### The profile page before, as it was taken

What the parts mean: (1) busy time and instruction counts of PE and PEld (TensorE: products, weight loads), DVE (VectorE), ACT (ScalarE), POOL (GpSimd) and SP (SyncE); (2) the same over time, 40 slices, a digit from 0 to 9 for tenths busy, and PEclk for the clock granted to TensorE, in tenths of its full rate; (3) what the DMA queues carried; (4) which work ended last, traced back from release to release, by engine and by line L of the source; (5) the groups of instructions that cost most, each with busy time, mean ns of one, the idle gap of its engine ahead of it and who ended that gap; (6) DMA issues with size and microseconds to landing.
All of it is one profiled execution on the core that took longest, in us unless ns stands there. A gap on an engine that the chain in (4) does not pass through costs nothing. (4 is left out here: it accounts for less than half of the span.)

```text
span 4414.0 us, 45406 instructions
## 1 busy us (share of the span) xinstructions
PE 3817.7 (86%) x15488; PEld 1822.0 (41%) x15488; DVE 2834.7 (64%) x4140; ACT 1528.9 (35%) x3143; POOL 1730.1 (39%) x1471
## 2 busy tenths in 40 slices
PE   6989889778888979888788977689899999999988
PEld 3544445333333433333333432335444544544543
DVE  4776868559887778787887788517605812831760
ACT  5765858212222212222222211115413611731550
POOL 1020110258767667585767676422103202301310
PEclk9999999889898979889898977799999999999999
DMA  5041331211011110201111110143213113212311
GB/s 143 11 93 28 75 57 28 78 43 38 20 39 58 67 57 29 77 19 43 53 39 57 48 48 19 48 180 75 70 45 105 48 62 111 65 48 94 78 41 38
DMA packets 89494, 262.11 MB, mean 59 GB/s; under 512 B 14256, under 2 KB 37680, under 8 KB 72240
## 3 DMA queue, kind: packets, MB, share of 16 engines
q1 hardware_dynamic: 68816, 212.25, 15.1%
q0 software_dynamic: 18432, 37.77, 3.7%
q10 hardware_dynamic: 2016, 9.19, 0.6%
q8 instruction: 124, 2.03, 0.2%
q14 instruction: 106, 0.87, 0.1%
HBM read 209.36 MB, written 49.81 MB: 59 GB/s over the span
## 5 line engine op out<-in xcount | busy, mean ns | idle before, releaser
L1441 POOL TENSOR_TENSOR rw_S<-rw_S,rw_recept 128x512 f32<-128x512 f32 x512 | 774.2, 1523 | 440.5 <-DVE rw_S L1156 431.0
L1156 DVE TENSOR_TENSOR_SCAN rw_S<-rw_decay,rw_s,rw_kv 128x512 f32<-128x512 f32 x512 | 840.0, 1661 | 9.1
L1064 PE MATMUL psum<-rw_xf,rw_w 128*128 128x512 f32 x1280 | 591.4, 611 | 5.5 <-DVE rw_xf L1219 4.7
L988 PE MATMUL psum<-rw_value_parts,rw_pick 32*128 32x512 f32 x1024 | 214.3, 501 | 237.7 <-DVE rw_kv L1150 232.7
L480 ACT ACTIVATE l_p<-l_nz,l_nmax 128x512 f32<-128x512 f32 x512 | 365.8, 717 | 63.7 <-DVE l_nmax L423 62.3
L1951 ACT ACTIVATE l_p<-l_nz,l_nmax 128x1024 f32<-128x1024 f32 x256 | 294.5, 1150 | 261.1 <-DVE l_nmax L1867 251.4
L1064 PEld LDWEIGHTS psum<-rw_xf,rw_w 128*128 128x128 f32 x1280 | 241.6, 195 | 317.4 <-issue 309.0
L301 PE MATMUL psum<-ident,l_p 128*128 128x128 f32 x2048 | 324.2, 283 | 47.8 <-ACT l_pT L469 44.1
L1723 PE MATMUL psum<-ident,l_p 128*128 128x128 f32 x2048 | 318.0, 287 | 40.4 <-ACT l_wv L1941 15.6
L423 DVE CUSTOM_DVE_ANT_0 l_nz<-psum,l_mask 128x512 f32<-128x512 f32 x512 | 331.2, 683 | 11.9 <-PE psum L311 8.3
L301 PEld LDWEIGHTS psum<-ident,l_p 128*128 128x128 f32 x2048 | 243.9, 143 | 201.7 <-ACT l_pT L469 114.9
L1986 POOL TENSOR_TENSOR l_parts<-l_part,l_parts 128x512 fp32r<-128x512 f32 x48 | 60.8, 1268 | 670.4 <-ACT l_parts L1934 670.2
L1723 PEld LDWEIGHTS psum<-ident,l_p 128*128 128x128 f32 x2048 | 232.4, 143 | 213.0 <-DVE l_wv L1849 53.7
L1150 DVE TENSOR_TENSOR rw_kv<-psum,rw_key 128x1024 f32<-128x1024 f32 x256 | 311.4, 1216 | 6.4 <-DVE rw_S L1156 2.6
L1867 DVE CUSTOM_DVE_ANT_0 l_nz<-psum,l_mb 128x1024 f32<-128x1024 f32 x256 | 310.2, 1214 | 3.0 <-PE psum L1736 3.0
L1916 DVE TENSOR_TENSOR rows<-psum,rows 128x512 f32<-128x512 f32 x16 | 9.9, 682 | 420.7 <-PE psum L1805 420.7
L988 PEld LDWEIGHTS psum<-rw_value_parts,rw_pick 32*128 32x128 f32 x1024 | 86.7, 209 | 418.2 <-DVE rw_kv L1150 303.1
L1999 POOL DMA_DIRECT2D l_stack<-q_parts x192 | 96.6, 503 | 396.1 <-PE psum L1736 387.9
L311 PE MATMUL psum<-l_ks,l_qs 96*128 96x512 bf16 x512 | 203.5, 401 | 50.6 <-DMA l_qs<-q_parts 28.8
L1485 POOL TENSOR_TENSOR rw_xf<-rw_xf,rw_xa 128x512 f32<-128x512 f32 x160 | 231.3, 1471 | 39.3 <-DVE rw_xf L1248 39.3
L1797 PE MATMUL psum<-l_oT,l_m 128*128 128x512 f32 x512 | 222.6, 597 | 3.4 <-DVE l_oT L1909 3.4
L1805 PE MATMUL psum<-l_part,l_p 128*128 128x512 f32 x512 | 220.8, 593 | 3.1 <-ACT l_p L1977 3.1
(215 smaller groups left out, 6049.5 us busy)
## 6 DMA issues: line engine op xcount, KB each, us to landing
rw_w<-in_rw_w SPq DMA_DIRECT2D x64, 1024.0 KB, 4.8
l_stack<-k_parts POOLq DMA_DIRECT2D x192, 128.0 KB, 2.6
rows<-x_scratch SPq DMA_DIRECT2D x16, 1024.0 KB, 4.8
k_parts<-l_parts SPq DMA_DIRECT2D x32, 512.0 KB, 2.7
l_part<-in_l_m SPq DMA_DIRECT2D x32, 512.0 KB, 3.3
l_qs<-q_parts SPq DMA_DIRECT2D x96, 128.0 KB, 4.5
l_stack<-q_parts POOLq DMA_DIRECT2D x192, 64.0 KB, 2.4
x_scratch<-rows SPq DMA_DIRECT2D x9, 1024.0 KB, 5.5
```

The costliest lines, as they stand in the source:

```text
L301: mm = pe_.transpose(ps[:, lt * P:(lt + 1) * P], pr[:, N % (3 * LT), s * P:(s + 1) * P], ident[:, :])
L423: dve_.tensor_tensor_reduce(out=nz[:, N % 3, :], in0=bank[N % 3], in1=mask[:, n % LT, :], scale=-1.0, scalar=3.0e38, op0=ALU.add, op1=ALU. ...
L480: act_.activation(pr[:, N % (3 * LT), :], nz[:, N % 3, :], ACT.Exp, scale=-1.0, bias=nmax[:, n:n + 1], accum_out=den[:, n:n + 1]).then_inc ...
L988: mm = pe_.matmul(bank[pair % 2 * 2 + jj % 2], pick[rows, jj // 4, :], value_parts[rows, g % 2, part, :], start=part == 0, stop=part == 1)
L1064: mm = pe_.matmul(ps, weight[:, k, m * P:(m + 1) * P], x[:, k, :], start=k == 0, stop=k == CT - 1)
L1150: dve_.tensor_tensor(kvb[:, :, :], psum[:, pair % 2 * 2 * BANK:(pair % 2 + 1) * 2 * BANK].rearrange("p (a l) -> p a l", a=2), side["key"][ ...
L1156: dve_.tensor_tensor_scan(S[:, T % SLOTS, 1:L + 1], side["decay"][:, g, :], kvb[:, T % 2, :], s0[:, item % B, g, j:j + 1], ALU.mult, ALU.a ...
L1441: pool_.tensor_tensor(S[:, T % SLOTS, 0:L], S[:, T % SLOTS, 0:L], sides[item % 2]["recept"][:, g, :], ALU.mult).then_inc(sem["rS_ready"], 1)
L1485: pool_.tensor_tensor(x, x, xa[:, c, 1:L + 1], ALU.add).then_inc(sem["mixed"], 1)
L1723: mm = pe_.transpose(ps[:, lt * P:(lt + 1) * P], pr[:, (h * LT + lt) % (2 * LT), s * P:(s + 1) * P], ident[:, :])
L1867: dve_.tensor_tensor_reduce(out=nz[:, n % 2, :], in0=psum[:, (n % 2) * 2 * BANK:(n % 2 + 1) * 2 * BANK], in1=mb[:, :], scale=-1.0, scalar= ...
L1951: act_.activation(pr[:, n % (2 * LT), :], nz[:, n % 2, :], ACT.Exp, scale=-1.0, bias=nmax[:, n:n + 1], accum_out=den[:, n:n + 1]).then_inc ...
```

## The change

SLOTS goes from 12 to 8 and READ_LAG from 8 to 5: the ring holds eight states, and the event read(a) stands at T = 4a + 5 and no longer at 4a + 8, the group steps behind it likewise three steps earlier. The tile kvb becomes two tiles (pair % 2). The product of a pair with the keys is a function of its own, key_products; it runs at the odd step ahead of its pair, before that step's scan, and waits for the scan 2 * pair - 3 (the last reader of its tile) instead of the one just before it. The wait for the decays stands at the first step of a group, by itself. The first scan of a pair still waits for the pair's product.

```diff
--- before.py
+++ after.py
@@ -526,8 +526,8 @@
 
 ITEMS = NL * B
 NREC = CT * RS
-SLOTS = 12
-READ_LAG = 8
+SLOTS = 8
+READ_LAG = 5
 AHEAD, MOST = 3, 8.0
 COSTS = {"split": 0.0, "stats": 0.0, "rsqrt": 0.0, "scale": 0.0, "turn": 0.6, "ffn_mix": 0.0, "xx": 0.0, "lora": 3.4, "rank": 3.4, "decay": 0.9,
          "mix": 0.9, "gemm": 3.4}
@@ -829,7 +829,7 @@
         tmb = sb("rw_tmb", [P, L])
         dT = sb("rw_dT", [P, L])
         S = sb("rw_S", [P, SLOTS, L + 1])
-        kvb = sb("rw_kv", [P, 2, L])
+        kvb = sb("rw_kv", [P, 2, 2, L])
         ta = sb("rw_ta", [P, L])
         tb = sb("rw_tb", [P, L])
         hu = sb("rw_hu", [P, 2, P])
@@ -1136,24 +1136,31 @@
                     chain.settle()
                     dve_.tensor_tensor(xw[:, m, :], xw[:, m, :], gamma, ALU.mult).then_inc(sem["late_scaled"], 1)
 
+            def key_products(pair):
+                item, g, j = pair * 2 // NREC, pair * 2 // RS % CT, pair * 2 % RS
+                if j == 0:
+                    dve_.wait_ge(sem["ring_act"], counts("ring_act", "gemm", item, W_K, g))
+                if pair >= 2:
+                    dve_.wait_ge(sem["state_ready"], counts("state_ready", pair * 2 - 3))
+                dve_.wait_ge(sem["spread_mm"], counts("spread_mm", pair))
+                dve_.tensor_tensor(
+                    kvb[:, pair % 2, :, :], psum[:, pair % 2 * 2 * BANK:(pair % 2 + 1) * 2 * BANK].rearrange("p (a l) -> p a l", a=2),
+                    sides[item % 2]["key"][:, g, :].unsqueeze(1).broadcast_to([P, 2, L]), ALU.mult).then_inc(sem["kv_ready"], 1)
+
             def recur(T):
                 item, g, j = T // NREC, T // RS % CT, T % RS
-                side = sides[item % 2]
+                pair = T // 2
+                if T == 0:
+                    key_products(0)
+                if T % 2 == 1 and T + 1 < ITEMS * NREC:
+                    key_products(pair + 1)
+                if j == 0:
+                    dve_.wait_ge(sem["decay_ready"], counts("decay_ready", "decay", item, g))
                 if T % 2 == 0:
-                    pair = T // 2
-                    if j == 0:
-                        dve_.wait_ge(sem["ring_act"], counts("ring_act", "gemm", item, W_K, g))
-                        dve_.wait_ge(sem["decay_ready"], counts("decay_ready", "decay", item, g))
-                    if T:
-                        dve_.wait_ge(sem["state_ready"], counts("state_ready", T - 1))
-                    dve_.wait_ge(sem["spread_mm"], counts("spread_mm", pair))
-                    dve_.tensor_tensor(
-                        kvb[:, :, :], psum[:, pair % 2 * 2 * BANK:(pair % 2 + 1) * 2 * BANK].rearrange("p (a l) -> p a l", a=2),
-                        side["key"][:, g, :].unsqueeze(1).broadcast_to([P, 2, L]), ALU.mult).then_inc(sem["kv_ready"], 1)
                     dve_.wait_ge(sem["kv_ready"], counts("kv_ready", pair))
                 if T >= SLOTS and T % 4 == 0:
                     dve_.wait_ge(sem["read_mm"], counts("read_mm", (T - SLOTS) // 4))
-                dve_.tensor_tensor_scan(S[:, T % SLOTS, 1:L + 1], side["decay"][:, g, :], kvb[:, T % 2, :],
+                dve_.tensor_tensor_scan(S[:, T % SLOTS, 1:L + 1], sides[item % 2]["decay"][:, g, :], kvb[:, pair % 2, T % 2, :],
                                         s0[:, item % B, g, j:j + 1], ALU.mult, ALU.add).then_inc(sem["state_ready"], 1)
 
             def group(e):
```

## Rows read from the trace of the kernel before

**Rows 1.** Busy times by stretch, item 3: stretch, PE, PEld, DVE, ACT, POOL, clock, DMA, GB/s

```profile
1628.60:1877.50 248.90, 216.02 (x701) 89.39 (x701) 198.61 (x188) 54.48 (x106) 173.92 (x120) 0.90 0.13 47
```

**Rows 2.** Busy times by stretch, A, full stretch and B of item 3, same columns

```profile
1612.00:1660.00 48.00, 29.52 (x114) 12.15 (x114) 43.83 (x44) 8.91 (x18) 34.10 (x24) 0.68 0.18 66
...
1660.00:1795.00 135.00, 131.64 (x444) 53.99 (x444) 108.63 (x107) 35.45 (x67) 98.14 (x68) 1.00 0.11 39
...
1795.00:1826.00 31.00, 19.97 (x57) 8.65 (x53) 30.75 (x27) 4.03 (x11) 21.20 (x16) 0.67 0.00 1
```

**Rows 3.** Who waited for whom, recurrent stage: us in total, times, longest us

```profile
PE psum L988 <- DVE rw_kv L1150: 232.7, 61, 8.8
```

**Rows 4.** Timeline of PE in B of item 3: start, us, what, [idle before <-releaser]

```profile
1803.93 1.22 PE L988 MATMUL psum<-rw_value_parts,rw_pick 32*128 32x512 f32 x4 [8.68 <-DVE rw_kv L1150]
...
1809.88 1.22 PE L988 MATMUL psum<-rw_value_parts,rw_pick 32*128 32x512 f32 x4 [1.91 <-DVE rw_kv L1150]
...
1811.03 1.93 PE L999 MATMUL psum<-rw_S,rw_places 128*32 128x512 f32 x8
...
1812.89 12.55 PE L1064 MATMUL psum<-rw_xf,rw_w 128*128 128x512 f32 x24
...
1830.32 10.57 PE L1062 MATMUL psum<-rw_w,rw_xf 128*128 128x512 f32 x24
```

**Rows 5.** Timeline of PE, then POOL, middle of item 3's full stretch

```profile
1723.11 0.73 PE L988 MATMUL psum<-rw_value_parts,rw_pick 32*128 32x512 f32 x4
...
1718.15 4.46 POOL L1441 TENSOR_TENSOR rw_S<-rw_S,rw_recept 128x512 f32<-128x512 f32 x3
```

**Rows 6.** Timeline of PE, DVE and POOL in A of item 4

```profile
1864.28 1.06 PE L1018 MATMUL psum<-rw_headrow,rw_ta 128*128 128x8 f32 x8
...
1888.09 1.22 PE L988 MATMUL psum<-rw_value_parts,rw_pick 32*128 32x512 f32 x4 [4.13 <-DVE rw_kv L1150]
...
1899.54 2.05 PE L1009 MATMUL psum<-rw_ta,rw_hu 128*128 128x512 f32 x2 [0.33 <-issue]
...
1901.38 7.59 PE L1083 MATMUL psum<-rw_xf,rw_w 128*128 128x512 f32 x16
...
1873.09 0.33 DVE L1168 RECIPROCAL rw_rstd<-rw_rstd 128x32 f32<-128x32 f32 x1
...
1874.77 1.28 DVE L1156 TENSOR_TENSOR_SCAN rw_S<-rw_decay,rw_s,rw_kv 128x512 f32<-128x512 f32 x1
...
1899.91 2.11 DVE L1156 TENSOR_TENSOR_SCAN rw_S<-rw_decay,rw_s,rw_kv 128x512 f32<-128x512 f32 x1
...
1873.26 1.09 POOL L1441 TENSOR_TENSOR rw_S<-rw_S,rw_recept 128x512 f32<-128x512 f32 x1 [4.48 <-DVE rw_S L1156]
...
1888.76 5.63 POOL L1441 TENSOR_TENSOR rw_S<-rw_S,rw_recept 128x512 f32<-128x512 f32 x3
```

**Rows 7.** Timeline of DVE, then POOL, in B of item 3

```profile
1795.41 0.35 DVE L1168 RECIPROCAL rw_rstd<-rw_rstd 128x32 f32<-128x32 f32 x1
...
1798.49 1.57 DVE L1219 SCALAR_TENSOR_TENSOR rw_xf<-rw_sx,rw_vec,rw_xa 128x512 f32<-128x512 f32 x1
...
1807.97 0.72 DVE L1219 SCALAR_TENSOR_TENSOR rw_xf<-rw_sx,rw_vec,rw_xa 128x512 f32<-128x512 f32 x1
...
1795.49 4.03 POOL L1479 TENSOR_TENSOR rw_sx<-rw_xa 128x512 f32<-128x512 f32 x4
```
# # # # # # #
Nothing but the lines holding the word "ident" should be returned from the listing above.

Result for this task ->
L301 PE MATMUL psum<-ident,l_p 128*128 128x128 f32 x2048 | 324.2, 283 | 47.8 <-ACT l_pT L469 44.1
L1723 PE MATMUL psum<-ident,l_p 128*128 128x128 f32 x2048 | 318.0, 287 | 40.4 <-ACT l_wv L1941 15.6
L301 PEld LDWEIGHTS psum<-ident,l_p 128*128 128x128 f32 x2048 | 243.9, 143 | 201.7 <-ACT l_pT L469 114.9
L1723 PEld LDWEIGHTS psum<-ident,l_p 128*128 128x128 f32 x2048 | 232.4, 143 | 213.0 <-DVE l_wv L1849 53.7
L301: mm = pe_.transpose(ps[:, lt * P:(lt + 1) * P], pr[:, N % (3 * LT), s * P:(s + 1) * P], ident[:, :])
L1723: mm = pe_.transpose(ps[:, lt * P:(lt + 1) * P], pr[:, (h * LT + lt) % (2 * LT), s * P:(s + 1) * P], ident[:, :])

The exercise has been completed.